Пенелопа показала ему, где сложить поленья, дала следующее задание — перекопать участок под овощи — и вернулась в кухню мыть посуду. «Я не говорил, что не умею водить. Я сказал, что не вожу». Не стал пить пиво. Может быть, он нарушил правила в пьяном виде и полиция отобрала у него права? Задавил человека и поклялся себе, что никогда в жизни не возьмет в рот ни капли спиртного? Пенелопа вздрогнула: какой ужас! И все же не исключено, что произошла трагедия, перевернувшая всю его жизнь. Этим многое можно было бы объяснить — напряженное выражение лица, неулыбчивость, тяжелый взгляд ярких глаз. Что-то в них таится за щитом настороженности, какая-то тайна.
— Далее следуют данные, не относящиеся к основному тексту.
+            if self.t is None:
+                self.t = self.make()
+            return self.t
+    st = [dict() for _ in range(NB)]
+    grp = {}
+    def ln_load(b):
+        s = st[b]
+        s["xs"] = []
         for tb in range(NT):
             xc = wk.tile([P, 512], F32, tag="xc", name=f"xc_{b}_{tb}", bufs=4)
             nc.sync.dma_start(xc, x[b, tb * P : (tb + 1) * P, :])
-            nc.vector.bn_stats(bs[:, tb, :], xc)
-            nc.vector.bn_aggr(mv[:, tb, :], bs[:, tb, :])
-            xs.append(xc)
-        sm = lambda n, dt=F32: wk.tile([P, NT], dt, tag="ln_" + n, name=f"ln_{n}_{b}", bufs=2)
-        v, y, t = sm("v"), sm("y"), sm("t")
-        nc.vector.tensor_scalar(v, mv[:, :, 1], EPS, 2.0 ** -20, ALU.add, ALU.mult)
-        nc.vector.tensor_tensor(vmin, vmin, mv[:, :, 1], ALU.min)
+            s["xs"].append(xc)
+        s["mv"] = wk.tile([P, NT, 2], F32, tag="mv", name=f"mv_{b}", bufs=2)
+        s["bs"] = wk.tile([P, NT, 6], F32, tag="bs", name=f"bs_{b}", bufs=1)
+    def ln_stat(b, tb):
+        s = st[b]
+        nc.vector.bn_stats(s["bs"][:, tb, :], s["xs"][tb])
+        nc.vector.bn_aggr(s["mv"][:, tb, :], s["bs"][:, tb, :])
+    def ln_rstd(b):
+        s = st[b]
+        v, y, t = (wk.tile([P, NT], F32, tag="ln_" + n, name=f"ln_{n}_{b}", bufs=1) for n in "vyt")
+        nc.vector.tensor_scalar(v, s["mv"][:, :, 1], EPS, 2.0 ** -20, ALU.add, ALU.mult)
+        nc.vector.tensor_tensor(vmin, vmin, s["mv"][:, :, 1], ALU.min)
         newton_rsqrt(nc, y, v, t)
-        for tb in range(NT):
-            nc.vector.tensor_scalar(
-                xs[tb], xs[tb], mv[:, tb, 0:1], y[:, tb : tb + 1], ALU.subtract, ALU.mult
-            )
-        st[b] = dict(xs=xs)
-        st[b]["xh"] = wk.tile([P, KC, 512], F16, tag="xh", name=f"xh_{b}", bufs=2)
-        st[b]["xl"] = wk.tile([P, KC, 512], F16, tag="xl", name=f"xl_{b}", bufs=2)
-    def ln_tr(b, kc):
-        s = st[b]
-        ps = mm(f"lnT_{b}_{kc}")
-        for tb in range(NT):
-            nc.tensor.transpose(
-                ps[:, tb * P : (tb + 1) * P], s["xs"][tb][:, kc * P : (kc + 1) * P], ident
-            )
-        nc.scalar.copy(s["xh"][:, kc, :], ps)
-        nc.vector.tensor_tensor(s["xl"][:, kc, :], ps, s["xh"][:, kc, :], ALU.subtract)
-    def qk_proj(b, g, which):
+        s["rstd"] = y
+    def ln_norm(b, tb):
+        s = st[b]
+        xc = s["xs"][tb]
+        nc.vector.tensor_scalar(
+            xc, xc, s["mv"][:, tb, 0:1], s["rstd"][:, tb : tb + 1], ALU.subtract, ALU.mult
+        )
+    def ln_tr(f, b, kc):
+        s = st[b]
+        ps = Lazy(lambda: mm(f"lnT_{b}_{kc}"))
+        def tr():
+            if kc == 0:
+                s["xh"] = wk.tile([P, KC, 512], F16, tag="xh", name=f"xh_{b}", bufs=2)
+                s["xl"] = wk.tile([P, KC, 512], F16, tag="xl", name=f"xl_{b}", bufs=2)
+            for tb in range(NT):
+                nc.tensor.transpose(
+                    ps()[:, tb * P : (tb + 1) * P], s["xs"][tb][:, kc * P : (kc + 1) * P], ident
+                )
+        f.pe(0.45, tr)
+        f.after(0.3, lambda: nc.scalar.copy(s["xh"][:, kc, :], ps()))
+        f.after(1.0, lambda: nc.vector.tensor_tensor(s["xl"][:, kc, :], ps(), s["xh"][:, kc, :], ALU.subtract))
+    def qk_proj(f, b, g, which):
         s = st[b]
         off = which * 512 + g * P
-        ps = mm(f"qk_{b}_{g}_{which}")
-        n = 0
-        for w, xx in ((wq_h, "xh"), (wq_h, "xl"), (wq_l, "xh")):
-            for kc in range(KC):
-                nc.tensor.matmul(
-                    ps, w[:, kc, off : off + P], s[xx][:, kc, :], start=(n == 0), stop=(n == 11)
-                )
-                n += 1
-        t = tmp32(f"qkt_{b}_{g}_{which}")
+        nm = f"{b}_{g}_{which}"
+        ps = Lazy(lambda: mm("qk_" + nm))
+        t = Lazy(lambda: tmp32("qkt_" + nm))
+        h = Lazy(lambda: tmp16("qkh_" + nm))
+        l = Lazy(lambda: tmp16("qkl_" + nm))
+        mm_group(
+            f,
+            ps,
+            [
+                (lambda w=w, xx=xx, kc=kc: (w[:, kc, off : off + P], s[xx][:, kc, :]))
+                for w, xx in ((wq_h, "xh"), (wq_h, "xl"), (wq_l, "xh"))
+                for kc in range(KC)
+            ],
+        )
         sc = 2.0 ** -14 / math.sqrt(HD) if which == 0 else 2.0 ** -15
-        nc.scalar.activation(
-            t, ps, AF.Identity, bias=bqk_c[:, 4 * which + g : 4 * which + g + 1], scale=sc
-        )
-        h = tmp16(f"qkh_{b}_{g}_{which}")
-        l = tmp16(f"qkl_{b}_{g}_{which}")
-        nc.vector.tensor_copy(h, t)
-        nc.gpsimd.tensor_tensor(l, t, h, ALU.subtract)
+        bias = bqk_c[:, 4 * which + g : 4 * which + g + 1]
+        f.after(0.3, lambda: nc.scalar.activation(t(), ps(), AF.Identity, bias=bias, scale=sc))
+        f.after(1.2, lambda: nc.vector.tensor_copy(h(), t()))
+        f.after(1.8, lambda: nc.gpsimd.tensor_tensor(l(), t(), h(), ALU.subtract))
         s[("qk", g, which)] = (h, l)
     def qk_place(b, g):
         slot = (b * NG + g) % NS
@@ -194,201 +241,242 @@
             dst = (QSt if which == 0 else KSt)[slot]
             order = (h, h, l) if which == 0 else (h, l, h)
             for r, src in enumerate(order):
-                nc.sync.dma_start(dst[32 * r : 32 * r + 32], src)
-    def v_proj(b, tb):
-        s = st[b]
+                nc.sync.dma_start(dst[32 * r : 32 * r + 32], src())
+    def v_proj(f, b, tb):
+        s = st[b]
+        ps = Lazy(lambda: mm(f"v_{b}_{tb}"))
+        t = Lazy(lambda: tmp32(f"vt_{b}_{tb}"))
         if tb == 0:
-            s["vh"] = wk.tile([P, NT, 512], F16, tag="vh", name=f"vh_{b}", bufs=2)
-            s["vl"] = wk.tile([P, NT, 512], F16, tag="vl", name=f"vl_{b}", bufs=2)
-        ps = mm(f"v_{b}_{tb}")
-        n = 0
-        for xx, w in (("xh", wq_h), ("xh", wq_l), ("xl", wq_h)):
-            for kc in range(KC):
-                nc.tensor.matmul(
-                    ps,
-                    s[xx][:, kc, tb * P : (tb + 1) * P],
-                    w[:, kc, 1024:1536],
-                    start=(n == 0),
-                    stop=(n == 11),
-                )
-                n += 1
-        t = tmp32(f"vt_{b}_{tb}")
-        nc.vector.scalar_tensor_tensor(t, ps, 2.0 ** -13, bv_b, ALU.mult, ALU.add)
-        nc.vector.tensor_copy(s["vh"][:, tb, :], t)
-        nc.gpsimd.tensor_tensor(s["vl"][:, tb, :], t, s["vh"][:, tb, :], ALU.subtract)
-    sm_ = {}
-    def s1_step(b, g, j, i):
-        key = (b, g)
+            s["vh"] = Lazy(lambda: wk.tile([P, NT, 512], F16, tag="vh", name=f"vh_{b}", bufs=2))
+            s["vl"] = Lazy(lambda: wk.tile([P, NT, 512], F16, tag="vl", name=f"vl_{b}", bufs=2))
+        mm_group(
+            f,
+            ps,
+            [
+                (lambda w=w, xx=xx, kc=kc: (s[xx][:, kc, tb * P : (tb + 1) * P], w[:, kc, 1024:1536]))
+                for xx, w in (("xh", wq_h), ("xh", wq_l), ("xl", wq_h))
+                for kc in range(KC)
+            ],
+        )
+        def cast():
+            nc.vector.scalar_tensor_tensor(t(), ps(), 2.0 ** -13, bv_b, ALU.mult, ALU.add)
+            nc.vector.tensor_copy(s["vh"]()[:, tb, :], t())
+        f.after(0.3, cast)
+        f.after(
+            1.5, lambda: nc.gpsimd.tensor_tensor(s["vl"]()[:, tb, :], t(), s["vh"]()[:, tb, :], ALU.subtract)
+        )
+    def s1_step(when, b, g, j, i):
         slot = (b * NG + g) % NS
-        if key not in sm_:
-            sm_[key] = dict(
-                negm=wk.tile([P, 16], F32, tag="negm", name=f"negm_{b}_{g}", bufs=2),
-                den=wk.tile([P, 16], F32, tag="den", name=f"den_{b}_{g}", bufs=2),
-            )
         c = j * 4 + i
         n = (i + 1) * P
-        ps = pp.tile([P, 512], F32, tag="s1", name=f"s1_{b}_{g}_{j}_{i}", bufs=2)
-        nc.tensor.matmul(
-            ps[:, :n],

И все-таки он ей понравился. Даже очень понравился.
На следующий день, во вторник, в девять вечера Ноэль Килинг свернул в своем «ягуаре» на Рэнферли-роуд и, проехав несколько сот метров по темной, залитой дождем улице, остановился у дома своей сестры Оливии. Они не договаривались о встрече, поэтому он был уверен, что не застанет ее, — вечером это дело безнадежное. Ноэль не знал другой женщины, которая бы проводила столько времени в обществе. Но, к его изумлению, занавешенное окно ее гостиной было освещено. Он вышел из машины, запер ее и, пройдя несколько шагов по дорожке, позвонил. Через минуту дверь открылась, и на пороге появилась Оливия в ярко-красном шерстяном халате, без макияжа и в очках. Она явно не ждала гостей.
— Привет, — сказал он.
— Ноэль, ты? — В голосе ее было вполне объяснимое изумление, ибо брат не имел обыкновения заезжать к ней запросто, хотя жил всего в паре миль отсюда. — Что случилось?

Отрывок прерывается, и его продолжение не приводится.